High Power Superconducting Continuous Wave Linacs for Protons and Heavy-Ions


High Power Superconducting Continuous Wave Linacs for Protons and Heavy-Ions

Developed at:

Argonne National Laboratory (ANL)

Developed in:


Result of NP research:

Spin-off of high power driver linac R&D for the FRIB project

Application currently being supported by:

DOE Office of Nuclear Physics, DOE Office of High Energy Physics, ANL Laboratory Directed Research & Development, Defense Threat Reduction Agency

Impact/benefit to spin-off field:

Enables effective solutions to several national needs, including research, national security, therapeutic isotopes and transmutation of spent nuclear fuel

Argonne National Laboratory has been working on research and development of high power proton and heavy-ion superconducting accelerating cavities for several years. More recently, it developed state-of-the-art cryomodules containing seven superconducting quarter-wave cavities for the Argonne Tandem Linac Accelerator System (ATLAS) energy upgrade. Theses cryomodules will increase the ATLAS maximum beam energy by approximately 30%, benefiting many nuclear physics experiments using both stable and radioactive beams (Figure 1). Cavity String Suspended from the Lid

The cryomodule design incorporates several innovative features. It separates the cavity vacuum space from the insulating vacuum and cancels the beam steering effects due to RF fields. Moreover, novel cleaning techniques have been applied to achieve low-particulate cavity surfaces. These features have resulted in higher accelerating fields and cavity voltages (total of 14.5 MV) [1]. These characteristics are also essential for a long-term reliable accelerator operation.

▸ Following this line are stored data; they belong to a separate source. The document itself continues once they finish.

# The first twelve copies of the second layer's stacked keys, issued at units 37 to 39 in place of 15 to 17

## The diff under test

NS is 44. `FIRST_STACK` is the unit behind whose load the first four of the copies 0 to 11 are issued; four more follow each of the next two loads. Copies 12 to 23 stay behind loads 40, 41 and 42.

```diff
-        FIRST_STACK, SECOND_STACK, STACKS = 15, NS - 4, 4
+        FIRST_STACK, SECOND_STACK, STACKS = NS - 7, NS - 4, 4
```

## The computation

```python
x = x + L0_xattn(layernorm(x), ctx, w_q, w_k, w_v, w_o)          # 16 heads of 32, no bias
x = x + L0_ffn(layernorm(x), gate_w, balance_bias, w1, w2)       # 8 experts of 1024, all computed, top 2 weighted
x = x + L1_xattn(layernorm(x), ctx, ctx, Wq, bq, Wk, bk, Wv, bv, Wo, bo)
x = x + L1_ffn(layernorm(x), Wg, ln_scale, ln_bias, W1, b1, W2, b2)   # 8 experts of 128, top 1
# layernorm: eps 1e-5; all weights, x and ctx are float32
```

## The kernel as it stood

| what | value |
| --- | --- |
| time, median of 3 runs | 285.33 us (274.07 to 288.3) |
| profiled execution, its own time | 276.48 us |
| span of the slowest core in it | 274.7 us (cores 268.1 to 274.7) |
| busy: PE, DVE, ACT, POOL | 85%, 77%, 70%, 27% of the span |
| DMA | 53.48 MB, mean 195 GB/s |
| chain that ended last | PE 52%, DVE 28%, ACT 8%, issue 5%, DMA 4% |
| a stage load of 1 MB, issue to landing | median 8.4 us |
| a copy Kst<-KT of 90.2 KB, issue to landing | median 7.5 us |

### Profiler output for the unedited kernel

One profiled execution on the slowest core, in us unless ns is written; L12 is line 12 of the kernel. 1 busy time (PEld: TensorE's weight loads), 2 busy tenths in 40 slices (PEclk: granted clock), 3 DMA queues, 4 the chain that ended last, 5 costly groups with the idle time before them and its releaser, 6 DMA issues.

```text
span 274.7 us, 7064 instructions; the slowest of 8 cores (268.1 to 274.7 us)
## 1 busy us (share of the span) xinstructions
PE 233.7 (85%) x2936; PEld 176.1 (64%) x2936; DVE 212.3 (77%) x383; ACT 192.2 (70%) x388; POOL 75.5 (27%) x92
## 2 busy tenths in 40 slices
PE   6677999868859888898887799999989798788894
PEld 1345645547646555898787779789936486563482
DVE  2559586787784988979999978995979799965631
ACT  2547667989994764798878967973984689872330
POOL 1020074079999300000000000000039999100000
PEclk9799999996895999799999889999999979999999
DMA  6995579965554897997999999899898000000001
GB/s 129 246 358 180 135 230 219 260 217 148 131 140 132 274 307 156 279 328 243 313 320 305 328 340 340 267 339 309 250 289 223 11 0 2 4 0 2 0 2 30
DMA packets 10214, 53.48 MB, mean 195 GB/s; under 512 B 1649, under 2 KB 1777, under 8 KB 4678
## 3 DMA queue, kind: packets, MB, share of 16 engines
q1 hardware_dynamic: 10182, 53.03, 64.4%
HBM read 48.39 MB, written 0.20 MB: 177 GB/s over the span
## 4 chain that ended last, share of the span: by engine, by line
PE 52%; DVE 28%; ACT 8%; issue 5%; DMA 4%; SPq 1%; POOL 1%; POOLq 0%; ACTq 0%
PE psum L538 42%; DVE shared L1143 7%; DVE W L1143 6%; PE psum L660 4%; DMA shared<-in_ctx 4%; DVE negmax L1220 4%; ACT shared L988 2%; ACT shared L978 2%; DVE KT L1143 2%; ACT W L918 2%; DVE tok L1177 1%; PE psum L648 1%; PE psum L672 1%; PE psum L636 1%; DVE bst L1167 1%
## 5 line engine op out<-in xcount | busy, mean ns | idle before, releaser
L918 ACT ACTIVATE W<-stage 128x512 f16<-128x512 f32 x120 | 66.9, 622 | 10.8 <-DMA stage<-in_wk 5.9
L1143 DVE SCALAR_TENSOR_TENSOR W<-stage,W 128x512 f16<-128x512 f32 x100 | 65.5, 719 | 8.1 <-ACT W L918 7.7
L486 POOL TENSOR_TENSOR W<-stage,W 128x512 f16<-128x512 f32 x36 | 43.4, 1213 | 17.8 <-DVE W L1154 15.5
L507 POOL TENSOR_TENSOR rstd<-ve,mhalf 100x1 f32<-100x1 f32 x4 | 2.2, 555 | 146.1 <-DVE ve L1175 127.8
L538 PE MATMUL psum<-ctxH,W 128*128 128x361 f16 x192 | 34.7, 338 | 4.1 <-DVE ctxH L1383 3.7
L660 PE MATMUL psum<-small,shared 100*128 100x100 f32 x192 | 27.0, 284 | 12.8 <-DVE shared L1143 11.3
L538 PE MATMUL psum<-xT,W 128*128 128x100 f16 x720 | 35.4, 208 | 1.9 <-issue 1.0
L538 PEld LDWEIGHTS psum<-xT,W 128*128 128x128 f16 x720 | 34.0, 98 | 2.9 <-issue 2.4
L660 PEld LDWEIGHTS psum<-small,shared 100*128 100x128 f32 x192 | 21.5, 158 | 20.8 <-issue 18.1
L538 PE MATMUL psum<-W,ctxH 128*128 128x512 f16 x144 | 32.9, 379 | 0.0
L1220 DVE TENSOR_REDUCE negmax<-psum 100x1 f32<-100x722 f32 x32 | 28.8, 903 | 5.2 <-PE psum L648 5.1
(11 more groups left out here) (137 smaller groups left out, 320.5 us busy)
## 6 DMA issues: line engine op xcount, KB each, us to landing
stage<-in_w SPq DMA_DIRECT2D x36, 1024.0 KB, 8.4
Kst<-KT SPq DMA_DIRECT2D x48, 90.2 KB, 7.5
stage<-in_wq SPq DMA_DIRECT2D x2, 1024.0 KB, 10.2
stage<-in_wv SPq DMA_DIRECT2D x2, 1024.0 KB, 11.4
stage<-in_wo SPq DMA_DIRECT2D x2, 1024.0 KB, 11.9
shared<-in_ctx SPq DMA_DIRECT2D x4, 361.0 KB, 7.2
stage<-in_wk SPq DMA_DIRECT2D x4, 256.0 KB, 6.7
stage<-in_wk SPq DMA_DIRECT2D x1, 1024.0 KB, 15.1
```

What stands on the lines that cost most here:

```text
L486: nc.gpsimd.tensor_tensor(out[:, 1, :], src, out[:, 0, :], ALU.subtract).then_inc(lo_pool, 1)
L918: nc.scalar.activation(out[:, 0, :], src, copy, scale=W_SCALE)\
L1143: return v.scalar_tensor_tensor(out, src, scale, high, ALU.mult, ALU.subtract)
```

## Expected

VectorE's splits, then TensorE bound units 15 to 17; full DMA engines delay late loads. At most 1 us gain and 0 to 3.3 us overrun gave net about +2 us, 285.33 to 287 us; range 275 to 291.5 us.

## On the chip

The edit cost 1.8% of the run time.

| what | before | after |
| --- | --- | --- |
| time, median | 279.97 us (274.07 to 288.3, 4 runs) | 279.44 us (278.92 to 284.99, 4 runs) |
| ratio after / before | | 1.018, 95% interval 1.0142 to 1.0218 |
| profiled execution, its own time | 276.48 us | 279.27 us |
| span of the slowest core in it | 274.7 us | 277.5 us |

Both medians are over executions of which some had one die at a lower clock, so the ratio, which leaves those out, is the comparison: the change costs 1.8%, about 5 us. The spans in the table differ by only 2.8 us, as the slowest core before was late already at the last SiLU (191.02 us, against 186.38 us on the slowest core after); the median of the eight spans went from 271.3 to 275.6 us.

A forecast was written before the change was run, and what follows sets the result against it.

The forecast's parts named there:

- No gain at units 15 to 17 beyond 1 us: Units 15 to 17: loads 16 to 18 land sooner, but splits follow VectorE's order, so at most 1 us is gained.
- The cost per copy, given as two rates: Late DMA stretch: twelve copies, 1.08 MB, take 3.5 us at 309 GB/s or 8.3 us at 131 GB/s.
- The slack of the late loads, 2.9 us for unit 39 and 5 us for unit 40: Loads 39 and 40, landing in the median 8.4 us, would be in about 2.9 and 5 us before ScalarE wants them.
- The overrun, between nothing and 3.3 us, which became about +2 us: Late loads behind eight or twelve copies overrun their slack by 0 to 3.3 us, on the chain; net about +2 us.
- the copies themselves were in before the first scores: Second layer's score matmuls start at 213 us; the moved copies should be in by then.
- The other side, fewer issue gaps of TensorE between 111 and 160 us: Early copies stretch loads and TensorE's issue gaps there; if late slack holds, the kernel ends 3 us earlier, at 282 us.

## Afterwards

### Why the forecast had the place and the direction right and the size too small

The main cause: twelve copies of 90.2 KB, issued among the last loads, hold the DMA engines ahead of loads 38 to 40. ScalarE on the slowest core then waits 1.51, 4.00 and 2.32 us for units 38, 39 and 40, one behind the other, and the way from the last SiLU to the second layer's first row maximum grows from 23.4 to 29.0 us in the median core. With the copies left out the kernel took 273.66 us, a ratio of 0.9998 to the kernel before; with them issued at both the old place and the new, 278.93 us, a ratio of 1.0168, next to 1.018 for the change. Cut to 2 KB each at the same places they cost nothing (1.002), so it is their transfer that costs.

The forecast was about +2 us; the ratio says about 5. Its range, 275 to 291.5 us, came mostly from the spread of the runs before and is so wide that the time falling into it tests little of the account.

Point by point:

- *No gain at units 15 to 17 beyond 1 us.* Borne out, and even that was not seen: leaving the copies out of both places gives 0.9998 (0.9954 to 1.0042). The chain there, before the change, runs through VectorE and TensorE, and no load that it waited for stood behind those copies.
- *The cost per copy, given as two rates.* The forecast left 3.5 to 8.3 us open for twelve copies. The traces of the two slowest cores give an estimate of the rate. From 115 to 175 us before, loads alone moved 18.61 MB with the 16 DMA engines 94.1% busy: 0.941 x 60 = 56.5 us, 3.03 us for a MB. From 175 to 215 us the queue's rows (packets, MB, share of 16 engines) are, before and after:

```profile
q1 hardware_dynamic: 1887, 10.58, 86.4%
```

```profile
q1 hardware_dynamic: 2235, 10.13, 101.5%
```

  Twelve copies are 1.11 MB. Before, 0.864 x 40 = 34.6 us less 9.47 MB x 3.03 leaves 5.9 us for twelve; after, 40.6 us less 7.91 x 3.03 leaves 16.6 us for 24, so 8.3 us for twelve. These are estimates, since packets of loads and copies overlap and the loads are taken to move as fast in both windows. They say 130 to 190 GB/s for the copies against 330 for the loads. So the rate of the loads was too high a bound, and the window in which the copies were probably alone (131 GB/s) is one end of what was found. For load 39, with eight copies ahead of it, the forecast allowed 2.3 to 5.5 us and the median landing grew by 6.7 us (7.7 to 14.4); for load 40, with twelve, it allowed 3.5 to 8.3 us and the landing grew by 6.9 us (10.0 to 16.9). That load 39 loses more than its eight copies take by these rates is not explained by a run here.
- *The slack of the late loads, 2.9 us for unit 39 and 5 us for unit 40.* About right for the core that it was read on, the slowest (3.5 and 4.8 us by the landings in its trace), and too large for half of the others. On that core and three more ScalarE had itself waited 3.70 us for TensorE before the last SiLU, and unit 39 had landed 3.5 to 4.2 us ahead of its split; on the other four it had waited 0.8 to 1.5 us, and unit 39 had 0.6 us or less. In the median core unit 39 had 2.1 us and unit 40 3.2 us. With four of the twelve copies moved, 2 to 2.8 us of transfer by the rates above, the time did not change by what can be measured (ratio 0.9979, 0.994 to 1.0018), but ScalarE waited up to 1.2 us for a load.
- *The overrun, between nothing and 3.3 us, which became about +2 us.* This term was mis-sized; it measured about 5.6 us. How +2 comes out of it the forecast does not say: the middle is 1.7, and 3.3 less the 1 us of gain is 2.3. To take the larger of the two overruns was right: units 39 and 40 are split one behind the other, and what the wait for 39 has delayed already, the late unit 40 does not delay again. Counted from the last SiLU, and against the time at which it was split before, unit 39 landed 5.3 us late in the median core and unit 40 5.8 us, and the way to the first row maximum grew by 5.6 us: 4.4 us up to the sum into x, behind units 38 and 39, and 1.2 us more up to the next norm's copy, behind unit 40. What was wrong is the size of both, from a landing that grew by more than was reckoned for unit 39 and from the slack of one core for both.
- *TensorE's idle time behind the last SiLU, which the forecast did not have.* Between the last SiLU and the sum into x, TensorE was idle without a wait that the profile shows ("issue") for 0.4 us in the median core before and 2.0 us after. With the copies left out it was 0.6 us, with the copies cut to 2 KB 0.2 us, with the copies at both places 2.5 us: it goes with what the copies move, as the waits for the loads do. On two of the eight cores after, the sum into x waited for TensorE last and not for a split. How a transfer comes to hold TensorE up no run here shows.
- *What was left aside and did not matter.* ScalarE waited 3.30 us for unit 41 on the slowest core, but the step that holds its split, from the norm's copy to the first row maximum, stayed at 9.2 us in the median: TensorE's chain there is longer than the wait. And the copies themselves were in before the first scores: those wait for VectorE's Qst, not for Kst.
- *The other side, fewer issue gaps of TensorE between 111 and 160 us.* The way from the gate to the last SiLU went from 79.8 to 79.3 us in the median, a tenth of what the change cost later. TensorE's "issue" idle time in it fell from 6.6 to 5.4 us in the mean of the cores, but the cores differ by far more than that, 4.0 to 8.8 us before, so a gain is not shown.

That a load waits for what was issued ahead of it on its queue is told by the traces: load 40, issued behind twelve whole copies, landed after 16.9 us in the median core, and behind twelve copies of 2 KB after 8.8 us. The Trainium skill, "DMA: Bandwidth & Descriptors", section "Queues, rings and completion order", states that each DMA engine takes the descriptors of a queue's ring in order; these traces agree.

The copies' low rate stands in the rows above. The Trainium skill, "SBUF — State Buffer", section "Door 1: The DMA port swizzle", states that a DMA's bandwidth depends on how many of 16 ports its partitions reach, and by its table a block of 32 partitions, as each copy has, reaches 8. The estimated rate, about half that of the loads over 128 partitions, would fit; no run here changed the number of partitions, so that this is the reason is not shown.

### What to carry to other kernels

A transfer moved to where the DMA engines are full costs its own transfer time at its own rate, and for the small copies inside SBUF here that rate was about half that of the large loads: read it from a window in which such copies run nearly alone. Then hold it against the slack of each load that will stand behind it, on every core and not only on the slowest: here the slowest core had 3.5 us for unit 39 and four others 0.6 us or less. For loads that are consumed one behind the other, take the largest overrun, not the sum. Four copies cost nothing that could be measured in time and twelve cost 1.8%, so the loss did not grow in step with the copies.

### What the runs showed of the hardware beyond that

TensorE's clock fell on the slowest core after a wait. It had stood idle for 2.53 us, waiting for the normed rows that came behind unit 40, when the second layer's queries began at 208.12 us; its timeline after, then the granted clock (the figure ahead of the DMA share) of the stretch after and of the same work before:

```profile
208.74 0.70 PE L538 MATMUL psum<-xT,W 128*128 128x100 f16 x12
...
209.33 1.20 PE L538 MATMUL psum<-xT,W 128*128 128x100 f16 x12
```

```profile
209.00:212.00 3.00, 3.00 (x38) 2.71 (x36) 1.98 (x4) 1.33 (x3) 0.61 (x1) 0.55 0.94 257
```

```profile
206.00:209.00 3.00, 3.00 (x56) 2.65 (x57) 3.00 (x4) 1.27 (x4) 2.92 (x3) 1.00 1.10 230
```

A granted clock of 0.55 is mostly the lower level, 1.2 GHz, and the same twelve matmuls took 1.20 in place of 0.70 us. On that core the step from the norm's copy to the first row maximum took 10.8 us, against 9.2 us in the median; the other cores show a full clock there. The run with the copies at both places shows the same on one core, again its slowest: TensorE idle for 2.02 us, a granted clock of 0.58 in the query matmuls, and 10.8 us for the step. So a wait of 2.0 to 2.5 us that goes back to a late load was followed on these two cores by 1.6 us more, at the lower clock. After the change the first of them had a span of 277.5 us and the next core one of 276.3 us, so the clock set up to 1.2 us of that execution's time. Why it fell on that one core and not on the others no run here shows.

Linear accelerators (linacs) based on this superconducting technology have several applications, including drivers for production of medical and radio therapeutic isotopes, compact drivers for cargo interrogation for homeland security and transmutation of spent nuclear fuel.


[1] J. Fuerst, “The ATLAS Energy Upgrade Cryomodule” Proc.14th Int. Conf. RF Superconductivity, Sept. 20-25, 2009.